叶秦州石破惊天:“你们死了么救人的价格是两个人四千灵石,而今你们任务没做成,反而被我们给救了,但鉴于你们毕竟是为了做任务来的,没有功劳也有苦劳,我们就打个折,收你两千灵石。”
他当场反客为主。
两杀手万万没想到做个任务还赔了两千灵石,大惊:“怎可如此!”
然而还没等他们说完,宋南时在背后邦邦两棍,又把人给敲晕了。
她还道:“等他们再醒时,就说他们受刺激过度又晕了过去,趁他们还晕乎再忽悠他们一轮,他们估计就能信八成了。”

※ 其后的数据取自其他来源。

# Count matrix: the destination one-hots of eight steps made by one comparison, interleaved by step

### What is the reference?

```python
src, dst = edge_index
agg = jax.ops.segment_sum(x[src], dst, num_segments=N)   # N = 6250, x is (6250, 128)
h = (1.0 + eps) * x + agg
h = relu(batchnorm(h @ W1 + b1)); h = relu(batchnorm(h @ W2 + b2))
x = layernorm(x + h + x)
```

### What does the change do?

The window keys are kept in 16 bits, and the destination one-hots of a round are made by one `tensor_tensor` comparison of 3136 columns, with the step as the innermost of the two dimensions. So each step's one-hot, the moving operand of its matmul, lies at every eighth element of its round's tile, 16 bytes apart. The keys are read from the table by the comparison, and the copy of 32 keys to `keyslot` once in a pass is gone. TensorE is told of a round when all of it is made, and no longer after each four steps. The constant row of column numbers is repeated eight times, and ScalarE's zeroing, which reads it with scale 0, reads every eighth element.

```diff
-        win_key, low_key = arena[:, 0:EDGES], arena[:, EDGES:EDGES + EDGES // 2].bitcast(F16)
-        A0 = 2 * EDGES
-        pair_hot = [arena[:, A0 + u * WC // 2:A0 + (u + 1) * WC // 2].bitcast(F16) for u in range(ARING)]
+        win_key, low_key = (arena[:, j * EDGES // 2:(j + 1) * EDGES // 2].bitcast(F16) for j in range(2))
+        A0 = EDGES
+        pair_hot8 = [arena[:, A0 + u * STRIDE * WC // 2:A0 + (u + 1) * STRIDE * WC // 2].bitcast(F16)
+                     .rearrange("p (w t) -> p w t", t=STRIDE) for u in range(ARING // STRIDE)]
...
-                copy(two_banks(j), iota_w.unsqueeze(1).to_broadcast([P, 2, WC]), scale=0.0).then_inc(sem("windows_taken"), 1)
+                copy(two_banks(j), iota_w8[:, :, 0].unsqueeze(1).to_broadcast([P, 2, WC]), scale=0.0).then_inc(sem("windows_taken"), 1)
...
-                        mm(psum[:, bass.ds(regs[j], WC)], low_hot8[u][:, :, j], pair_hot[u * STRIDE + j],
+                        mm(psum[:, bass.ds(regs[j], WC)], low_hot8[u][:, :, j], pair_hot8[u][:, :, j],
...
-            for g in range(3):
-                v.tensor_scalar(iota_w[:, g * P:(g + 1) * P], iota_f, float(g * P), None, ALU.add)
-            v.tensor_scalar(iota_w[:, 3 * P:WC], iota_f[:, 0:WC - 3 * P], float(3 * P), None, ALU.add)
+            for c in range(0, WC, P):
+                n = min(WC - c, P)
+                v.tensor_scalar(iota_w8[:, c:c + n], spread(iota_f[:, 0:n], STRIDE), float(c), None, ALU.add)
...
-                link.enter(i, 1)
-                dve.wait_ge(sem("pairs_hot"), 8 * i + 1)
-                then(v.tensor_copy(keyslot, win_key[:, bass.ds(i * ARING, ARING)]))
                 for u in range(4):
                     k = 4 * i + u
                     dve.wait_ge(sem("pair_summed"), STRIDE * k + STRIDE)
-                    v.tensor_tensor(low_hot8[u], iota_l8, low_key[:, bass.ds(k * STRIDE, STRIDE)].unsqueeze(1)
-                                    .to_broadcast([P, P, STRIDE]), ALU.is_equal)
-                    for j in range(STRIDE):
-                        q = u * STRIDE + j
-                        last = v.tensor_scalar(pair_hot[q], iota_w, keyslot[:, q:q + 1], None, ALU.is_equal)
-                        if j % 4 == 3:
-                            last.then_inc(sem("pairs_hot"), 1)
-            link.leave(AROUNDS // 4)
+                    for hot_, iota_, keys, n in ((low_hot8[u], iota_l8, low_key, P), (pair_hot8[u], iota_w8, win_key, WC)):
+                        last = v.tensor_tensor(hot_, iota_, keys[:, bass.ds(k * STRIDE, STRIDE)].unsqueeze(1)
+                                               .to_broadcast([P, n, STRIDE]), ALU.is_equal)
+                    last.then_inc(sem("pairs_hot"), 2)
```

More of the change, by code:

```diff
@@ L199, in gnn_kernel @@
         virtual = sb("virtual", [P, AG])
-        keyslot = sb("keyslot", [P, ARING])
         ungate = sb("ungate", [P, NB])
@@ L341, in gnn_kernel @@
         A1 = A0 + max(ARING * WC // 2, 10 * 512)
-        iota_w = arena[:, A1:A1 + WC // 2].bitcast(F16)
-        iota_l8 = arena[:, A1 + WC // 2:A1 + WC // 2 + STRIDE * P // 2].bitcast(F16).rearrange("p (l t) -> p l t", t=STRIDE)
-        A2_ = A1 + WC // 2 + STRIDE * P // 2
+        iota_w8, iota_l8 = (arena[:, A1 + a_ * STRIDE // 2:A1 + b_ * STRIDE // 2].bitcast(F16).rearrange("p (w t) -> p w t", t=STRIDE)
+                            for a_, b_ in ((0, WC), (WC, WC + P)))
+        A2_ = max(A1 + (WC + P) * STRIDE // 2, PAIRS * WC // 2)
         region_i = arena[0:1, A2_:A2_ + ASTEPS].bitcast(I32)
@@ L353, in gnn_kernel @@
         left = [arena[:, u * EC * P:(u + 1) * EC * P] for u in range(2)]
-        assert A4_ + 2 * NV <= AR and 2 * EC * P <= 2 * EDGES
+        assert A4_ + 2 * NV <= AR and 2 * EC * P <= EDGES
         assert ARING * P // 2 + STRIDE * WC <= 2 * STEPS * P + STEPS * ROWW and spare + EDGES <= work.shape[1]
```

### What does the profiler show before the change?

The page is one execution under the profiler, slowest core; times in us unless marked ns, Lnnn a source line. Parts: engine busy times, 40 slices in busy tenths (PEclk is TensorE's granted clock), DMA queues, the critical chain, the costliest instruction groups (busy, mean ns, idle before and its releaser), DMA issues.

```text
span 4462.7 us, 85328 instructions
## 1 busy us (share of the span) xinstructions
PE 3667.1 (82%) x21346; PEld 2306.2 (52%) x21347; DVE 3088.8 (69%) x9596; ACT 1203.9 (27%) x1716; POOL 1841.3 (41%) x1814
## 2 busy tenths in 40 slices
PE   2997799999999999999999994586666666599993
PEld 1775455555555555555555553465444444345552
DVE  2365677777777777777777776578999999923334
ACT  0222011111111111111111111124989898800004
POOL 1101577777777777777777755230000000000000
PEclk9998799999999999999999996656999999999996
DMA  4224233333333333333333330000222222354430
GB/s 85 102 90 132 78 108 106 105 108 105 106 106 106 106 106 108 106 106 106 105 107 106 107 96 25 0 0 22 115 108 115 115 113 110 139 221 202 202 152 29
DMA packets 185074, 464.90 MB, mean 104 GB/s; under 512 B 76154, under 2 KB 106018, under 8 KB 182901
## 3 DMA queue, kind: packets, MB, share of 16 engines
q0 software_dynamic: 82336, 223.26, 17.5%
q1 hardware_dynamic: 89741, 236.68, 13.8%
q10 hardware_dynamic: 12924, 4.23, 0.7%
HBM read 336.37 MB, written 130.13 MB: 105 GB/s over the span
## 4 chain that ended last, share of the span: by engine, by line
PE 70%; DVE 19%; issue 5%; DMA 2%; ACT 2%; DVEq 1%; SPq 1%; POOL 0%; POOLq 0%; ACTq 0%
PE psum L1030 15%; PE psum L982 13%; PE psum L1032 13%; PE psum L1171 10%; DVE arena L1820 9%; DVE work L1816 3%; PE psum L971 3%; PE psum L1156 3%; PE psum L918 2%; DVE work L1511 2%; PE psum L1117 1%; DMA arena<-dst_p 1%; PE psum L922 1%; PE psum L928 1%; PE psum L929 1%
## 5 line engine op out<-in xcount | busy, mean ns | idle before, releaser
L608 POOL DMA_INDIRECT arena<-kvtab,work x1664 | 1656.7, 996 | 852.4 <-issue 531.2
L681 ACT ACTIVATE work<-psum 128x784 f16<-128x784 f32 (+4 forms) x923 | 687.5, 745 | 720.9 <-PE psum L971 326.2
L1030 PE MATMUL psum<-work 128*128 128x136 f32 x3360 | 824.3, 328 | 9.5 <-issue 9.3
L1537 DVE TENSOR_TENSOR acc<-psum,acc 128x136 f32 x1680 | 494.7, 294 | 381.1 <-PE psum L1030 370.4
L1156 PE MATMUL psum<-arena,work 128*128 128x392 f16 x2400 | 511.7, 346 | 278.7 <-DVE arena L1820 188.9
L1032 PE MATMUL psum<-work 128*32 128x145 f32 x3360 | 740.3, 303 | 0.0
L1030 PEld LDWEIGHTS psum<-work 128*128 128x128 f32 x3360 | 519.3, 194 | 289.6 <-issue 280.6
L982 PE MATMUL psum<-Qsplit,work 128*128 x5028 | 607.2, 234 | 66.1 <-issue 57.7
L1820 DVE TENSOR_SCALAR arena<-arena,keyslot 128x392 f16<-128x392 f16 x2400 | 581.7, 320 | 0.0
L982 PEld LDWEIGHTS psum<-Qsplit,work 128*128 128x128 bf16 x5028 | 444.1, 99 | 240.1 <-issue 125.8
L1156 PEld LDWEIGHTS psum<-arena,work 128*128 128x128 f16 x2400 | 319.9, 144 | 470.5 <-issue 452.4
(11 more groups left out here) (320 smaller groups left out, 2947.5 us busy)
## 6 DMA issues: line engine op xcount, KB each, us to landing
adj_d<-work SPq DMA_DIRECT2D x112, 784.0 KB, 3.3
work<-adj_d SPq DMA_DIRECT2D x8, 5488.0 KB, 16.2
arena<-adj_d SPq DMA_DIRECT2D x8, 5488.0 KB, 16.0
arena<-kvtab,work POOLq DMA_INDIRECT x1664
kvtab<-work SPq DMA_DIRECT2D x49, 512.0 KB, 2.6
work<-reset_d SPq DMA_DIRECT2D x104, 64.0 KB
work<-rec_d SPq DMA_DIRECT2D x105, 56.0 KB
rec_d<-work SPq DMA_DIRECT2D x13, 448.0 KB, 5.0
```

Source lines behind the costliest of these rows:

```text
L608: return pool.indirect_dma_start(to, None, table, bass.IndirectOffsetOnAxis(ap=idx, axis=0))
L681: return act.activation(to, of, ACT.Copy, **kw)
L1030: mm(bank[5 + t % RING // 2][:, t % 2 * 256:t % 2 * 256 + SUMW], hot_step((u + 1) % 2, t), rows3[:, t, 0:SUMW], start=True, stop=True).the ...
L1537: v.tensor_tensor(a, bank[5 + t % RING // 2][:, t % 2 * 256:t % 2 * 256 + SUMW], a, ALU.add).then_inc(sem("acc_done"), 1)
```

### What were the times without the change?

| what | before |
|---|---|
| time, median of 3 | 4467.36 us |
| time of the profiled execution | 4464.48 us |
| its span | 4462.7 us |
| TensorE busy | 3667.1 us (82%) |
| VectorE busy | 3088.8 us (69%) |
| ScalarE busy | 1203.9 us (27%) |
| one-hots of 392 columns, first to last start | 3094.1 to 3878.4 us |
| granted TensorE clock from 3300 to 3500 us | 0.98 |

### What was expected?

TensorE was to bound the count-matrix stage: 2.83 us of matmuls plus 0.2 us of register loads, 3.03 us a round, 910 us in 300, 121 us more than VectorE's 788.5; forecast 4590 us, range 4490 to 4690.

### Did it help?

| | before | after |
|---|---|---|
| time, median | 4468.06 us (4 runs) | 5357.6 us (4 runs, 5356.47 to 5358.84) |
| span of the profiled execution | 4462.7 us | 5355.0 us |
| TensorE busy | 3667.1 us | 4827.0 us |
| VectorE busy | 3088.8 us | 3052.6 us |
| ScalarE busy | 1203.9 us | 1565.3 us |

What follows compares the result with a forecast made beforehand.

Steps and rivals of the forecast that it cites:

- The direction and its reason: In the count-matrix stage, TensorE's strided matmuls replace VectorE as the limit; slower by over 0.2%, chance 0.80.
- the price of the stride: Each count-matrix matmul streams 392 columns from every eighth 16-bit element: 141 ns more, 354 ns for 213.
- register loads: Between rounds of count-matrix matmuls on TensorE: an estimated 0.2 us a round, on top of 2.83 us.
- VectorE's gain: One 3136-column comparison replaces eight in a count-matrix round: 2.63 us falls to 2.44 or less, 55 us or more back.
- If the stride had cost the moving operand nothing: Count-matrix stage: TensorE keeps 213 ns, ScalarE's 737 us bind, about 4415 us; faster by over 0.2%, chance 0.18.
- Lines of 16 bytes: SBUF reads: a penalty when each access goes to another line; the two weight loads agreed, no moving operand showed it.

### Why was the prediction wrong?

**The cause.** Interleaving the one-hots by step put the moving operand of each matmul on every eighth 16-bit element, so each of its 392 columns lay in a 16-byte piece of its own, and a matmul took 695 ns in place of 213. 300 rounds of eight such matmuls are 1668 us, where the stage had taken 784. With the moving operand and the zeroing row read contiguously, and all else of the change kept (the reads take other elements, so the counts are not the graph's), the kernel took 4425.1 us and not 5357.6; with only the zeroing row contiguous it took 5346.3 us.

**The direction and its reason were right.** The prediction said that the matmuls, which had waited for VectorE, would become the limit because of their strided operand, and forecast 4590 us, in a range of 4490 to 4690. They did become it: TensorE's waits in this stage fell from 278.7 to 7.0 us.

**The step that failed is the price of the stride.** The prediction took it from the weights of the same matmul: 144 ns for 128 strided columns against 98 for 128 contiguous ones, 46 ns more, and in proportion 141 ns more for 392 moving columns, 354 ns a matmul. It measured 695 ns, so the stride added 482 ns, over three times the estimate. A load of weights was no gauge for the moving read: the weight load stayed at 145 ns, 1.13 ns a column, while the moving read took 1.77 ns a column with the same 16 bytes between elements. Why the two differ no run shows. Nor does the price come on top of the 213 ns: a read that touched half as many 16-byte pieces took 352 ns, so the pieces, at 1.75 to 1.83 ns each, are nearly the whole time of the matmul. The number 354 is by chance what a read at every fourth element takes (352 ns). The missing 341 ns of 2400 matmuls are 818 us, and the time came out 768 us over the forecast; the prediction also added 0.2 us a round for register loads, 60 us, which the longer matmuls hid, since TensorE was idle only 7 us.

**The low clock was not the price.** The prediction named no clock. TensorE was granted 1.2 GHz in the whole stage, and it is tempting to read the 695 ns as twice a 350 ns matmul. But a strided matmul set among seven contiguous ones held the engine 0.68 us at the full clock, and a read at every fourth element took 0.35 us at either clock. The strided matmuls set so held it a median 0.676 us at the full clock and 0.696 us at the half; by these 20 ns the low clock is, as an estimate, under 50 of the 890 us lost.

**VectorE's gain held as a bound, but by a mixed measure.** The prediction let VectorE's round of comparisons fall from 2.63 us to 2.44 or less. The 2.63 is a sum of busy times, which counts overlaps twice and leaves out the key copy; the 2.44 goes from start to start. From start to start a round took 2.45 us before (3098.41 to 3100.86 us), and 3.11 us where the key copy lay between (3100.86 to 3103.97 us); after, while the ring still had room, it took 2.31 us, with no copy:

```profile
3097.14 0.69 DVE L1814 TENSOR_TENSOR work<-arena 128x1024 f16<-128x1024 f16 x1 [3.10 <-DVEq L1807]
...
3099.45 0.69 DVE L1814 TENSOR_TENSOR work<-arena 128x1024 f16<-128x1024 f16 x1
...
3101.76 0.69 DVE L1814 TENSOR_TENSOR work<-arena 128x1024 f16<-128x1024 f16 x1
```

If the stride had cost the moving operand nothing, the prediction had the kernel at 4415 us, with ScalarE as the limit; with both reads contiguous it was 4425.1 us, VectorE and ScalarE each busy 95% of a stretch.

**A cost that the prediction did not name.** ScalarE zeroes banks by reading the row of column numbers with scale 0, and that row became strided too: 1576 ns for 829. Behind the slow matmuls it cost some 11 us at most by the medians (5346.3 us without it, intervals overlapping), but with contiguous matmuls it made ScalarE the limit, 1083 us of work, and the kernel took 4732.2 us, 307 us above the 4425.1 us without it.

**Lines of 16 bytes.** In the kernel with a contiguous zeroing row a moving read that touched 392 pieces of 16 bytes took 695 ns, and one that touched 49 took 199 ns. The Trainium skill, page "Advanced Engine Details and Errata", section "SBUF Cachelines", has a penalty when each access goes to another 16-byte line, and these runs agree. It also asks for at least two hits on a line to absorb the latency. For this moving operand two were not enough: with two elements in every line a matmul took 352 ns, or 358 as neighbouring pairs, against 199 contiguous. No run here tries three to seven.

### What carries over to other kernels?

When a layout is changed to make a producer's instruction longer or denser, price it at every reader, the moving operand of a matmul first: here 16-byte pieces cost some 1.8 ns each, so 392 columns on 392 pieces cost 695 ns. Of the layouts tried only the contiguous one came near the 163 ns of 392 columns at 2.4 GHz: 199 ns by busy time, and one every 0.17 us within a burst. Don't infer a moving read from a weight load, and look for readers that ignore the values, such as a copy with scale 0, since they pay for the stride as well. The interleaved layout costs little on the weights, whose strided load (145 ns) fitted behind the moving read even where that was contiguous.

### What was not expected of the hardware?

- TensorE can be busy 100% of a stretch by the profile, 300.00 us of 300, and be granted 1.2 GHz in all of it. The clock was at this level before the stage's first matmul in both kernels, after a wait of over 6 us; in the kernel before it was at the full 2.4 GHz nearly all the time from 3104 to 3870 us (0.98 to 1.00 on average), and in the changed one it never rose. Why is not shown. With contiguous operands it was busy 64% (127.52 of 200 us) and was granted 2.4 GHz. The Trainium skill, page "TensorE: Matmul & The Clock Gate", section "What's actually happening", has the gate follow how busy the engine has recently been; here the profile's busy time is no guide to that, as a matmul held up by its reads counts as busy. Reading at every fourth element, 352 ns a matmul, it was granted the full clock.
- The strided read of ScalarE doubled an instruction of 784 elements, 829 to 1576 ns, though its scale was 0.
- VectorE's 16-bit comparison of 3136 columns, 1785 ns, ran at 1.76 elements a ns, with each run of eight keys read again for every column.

叶秦州也收起的原来的神色,颇为遗憾道:“就是不知道那两千灵石他们肯不肯给,要是再给我两天,我应该能忽悠过来,可惜,夜长梦多。”
宋南时:“差不多得了差不多得了。”
她收拾收拾又把人装回了储物戒。
转头,就看到表情都麻了的众人。
宋南时:“……”
她咳了一声,低调道:“情况特殊,情况特殊。”
众人全程看得一愣一愣的,至今没回过神。
只有叶黎州小心翼翼地问:“宋南时,你和我哥真的是第一次认识吗?怎么……”
话没说完,他就“嗷”了一声,大怒道:“云止风!你踩我做什么!”
云止风面无表情地收回了脚:“脚滑。”
叶秦州一把揪过自己没眼色的蠢弟弟,“行了,这件事暂时解决,你以后再做什么长点儿脑子!”
说着,他还遗憾道:“可惜现在时间不够,要不然那两千灵石……”
他话说一半,见众人诡异地看着他,登时顿住,拿起沾满鲜血的帕子捂住嘴轻咳了两声,虚弱道:“不好意思,略费了些口舌身体就受不住了。”
众人:“……”
你看我们还信吗?
但是不管他们信不信,围观了这一番八百个心眼子的操作之后,众人只能心情复杂地再次启程。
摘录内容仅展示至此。